Mit dem 2:0-Sieg beim TSV 1860 München ist der SC Verl am letzten Spieltag der Hinrunde auf den zweiten Platz geklettert. Die Stimmung an Weihnachten dürfte beim ostwestfälischen Underdog folglich bestens gewesen sein, wenngleich mit der bisherigen Ausbeute von 35 Punkten auf die Erwartung einhergehen kann, in der Rückserie von keinem Gegner mehr unterschätzt zu werden.
Verl freilich steht nicht auf Platz zwei, weil bei den Gegnern immer ein paar Prozent fehlen würden, sondern weil das Team von Trainer Tobias Strobl eine spielstarke Einheit ist, die es in den letzten Jahren auch immer wieder geschafft hat, schmerzhafte Abgänge aufzufangen.

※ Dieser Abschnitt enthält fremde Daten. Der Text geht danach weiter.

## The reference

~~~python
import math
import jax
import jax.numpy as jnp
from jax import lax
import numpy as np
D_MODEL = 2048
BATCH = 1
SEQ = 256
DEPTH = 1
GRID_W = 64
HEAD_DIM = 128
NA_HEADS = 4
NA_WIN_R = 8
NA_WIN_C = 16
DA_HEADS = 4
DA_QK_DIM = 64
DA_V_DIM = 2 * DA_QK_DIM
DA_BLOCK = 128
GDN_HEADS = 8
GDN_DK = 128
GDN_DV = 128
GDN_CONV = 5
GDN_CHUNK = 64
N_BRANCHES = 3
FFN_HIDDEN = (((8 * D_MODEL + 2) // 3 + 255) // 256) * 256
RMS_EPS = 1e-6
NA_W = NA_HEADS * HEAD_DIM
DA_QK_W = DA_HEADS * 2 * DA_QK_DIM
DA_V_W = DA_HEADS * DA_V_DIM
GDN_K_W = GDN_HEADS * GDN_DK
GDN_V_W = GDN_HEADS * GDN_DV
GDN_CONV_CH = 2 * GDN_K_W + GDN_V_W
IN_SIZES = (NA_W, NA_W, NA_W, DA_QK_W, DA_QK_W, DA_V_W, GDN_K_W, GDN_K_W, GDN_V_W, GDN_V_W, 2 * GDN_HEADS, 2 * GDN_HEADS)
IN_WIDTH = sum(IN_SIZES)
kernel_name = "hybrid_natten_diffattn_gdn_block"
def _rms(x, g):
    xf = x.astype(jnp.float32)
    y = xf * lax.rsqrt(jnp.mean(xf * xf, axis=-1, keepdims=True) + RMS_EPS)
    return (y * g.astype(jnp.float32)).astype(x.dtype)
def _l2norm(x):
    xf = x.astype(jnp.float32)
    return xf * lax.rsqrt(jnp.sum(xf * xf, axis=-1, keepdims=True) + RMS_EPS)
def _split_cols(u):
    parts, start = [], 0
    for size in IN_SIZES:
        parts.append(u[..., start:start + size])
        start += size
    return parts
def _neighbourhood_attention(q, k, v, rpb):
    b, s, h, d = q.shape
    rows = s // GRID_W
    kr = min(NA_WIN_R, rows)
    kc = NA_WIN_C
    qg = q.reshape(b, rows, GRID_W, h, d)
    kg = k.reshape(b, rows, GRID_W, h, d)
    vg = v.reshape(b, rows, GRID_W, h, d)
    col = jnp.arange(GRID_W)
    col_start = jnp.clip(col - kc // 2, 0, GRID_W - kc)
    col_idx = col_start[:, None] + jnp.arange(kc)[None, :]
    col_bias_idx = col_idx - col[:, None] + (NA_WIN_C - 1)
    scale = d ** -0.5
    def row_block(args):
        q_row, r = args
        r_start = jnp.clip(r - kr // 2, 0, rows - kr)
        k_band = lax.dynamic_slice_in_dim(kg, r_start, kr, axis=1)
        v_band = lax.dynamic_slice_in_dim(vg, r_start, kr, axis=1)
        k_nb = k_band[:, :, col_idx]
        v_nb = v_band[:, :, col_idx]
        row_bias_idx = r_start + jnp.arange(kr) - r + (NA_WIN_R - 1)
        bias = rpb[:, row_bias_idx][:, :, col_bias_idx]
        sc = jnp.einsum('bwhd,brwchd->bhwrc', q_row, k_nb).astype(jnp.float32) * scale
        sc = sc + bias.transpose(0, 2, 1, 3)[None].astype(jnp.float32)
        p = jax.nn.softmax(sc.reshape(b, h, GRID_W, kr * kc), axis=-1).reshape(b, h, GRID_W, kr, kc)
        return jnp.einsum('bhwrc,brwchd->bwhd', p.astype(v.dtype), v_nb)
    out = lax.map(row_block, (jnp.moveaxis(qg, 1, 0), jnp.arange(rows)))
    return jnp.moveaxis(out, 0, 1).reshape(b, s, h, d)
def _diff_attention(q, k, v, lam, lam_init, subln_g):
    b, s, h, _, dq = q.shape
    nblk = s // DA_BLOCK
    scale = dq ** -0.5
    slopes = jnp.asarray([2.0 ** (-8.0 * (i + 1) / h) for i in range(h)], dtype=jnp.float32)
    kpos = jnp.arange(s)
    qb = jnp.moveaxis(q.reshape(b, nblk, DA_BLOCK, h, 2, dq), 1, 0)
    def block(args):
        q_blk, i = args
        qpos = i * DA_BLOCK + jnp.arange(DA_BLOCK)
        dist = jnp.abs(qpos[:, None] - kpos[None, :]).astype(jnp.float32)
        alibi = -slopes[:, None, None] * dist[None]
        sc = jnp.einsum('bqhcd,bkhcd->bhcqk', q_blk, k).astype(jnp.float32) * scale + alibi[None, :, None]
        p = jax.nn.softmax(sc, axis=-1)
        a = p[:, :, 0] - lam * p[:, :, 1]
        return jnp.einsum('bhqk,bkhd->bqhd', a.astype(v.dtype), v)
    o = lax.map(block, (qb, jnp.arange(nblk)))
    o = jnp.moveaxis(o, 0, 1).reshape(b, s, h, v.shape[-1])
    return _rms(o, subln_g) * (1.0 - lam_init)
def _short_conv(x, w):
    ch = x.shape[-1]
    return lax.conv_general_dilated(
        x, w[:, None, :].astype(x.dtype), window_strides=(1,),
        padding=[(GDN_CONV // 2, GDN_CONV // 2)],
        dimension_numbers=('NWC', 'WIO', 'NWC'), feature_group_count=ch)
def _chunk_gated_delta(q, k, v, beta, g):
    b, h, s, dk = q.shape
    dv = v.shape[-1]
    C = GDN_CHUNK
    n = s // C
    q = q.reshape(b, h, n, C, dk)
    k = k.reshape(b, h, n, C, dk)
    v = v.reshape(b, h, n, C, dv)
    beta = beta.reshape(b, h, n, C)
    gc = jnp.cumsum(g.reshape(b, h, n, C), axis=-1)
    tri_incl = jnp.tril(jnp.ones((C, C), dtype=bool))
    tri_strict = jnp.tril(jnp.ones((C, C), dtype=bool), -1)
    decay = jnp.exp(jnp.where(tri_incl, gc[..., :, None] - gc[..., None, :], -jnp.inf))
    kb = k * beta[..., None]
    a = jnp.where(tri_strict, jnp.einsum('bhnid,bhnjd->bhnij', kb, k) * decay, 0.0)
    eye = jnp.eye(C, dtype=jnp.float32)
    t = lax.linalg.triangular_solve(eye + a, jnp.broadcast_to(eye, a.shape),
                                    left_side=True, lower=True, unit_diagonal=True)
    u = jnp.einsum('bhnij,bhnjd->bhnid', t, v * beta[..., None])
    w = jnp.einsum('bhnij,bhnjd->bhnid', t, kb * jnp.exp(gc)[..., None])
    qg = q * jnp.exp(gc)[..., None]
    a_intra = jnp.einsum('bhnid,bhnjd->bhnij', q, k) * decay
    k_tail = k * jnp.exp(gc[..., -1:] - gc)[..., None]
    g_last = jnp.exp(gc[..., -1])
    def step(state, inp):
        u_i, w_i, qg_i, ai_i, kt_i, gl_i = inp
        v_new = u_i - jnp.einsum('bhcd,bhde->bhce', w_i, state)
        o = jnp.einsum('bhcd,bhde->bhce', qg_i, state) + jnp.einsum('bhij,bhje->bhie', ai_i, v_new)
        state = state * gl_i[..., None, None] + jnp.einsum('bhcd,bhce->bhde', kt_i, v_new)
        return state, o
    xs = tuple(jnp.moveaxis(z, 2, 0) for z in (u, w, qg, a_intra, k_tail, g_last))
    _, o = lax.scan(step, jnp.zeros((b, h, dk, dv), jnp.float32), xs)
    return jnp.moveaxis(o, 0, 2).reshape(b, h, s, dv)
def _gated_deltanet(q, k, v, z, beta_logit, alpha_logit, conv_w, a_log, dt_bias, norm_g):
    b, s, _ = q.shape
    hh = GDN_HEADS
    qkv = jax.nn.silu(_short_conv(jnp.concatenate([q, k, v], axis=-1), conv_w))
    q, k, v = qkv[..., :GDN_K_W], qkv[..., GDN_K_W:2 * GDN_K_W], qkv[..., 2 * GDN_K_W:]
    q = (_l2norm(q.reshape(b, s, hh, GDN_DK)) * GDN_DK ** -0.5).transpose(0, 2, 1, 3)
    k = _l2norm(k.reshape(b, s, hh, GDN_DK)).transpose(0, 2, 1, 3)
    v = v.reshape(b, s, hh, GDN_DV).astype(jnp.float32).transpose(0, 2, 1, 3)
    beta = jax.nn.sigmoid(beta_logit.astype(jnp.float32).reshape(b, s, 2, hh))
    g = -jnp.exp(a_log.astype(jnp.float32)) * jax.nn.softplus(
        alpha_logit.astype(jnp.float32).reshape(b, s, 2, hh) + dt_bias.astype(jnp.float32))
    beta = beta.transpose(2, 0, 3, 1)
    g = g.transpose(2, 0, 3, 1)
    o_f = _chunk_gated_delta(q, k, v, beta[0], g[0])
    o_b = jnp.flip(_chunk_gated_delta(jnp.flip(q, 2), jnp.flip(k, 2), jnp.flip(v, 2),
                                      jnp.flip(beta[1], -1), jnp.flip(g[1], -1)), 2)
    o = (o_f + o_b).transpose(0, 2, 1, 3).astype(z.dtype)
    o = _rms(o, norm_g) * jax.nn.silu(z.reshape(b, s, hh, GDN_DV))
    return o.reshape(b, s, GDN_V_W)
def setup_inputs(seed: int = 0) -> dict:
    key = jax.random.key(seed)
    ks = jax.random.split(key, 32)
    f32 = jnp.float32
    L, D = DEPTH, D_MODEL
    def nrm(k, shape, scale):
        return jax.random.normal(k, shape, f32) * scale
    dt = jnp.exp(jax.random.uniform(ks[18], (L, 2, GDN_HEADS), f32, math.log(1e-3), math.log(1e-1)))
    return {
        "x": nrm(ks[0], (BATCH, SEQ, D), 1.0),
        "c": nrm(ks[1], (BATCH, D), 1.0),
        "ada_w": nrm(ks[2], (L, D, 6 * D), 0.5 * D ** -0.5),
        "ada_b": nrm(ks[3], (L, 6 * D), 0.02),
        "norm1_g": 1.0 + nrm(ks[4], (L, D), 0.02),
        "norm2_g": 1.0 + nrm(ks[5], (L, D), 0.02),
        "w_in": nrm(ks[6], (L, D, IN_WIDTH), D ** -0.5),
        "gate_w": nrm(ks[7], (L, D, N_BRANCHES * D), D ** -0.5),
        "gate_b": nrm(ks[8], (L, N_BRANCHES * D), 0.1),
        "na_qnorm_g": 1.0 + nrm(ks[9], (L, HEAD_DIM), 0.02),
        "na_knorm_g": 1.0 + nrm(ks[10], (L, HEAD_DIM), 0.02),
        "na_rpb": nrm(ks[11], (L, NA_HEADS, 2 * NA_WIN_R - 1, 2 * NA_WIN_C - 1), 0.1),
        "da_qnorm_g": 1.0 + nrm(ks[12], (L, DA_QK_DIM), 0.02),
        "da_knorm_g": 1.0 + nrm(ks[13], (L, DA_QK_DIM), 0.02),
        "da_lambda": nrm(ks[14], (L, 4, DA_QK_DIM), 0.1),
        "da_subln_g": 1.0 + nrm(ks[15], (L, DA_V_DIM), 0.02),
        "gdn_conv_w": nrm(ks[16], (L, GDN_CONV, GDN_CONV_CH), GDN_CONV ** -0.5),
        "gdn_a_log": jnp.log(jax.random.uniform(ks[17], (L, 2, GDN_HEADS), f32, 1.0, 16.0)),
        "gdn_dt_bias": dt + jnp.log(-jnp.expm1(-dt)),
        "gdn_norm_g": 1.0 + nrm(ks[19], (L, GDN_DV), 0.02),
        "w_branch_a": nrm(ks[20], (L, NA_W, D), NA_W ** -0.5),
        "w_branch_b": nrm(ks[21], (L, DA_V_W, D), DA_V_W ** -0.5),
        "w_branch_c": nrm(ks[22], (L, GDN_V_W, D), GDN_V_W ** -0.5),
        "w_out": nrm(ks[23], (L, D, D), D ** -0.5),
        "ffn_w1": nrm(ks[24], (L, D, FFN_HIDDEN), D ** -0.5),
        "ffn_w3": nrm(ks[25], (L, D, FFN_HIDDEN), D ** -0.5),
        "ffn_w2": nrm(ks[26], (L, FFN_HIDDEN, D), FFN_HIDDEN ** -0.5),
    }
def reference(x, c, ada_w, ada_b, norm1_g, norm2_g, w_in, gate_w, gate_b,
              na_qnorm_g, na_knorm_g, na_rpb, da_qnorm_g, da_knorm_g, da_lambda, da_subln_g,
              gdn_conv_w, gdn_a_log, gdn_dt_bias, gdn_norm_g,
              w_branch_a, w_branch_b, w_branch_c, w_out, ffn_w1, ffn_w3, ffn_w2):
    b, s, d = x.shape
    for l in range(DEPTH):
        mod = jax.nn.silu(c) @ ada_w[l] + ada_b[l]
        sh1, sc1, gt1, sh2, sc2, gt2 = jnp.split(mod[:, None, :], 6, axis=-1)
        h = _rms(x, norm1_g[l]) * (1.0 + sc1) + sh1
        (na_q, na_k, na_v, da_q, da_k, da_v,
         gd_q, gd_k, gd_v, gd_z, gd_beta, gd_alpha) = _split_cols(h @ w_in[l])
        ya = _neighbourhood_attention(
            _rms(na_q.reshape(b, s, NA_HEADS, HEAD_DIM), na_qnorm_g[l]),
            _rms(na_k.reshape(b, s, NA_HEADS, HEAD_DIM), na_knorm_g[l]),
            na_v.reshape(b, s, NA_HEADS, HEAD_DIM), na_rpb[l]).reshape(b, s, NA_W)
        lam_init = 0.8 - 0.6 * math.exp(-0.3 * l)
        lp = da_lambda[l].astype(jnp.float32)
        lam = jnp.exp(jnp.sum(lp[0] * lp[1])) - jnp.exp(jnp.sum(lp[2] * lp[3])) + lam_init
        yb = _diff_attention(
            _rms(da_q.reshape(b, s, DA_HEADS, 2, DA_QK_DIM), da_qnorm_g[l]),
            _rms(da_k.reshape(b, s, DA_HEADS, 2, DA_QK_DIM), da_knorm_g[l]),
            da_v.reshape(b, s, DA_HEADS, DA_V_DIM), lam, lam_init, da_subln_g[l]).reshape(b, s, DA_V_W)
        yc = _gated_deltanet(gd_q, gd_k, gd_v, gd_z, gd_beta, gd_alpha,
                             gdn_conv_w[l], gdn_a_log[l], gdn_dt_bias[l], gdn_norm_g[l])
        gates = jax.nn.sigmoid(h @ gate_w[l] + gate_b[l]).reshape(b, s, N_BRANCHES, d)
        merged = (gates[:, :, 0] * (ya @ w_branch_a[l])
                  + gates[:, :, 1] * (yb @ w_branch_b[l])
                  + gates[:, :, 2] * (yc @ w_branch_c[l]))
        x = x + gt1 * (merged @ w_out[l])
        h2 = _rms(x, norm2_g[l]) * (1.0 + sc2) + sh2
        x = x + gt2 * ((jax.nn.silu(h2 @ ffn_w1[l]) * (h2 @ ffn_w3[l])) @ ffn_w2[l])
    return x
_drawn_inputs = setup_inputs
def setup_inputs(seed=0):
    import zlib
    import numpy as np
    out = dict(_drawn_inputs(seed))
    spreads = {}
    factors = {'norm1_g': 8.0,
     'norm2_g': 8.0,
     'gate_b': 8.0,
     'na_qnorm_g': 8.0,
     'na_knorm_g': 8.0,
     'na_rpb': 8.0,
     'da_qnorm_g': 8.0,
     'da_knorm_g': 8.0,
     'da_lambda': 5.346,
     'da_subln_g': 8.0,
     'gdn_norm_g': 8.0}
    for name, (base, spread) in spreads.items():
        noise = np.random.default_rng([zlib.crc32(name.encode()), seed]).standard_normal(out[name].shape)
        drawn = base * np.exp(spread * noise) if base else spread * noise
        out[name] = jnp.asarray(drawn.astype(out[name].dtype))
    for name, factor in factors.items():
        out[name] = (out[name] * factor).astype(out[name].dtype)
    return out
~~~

Auch jetzt im Winter muss der Sportclub wohl wieder einen Akteur ziehen lassen, der zumindest dem erweiterten Kreis der Stammkräfte angehört. Nach Informationen von „transfermarkt.de“ steht Chilohem Onuoha vor einem Wechsel zu CF Estrela Amadora. Der portugiesische Erstligist wird den 20 Jahre alten Angreifer demnach fest verpflichten – allerdings nicht aus Verl, ist Onuoha doch vom 1. FC Köln nur ausgeliehen.
Verl winkt für das vorzeitige Ende der Leihe zwar wohl eine kleine finanzielle Entschädigung, doch der Großteil der nicht bekannten Ablöse dürfte nach Köln fließen. Gleichzeitig verliert Verl einen Akteur, der zwar in der Hinrunde nur ein Mal in der Startelf stand, aber in zwölf Partien eingewechselt wurde und als Joker auf drei Treffer und einen Assist kam.
Weil sich Onuoha, der im Sommer 2024 aus der U19 von RB Leipzig in die Domstadt gewechselt ist, beim 1. FC Köln keine wirkliche Perspektive in Richtung Bundesliga geboten hätte, ist der bevorstehende Wechsel nach Portugal als weiterer Zwischenschritt zu werten, mit dem der Youngster mutmaßlich die Hoffnung auf mehr Spielzeit und eine persönliche Weiterentwicklung verbindet.
Ob der SC Verl auf den Abgang Onuohas reagieren und einen neuen Offensivspieler hinzuholen wird, ist offen. Optionen für den Angriff sind aber auch ohne den Deutsch-Nigerianer noch vorhanden. Vielmehr dürfte der Fokus der Verantwortlichen um Sportvorstand Zlatko Janjic auch mit Blick auf eine möglichst erfolgreiche Rückrunde und die historische Chance, erstmals in die 2. Liga aufsteigen zu können, den Fokus darauf richten, keine Leistungsträger zu verlieren.
Ein Hauptaugenmerk liegt in diesem Zusammenhang natürlich auf Berkan Taz, der mit acht Toren und zehn Vorlagen die interne Scorer-Wertung anführt und ligaweit nur hinter Tolcay Cigerci (Energie Cottbus) liegt. Um Taz ranken sich permanent Spekulationen um andere Klubs wie vor allem Preußen Münster oder Rot-Weiss Essen.
Essen allerdings scheidet aus, weil der 27-Jährige nicht innerhalb der 3. Liga wechseln will und trotz einer Ausstiegsklausel in überschaubarer Höhe spricht aktuell einiges für einen Verbleib zumindest bis zum Ende der Saison. Dann läuft Taz‘ Vertrag aus, womit für den offensiven Mittelfeldmann dann sicherlich nochmals mehr Optionen verbunden wären. Nicht ausgeschlossen indes, dass auch Verl dazugehört – sofern der Sprung in die Zweitklassigkeit wirklich gelingt.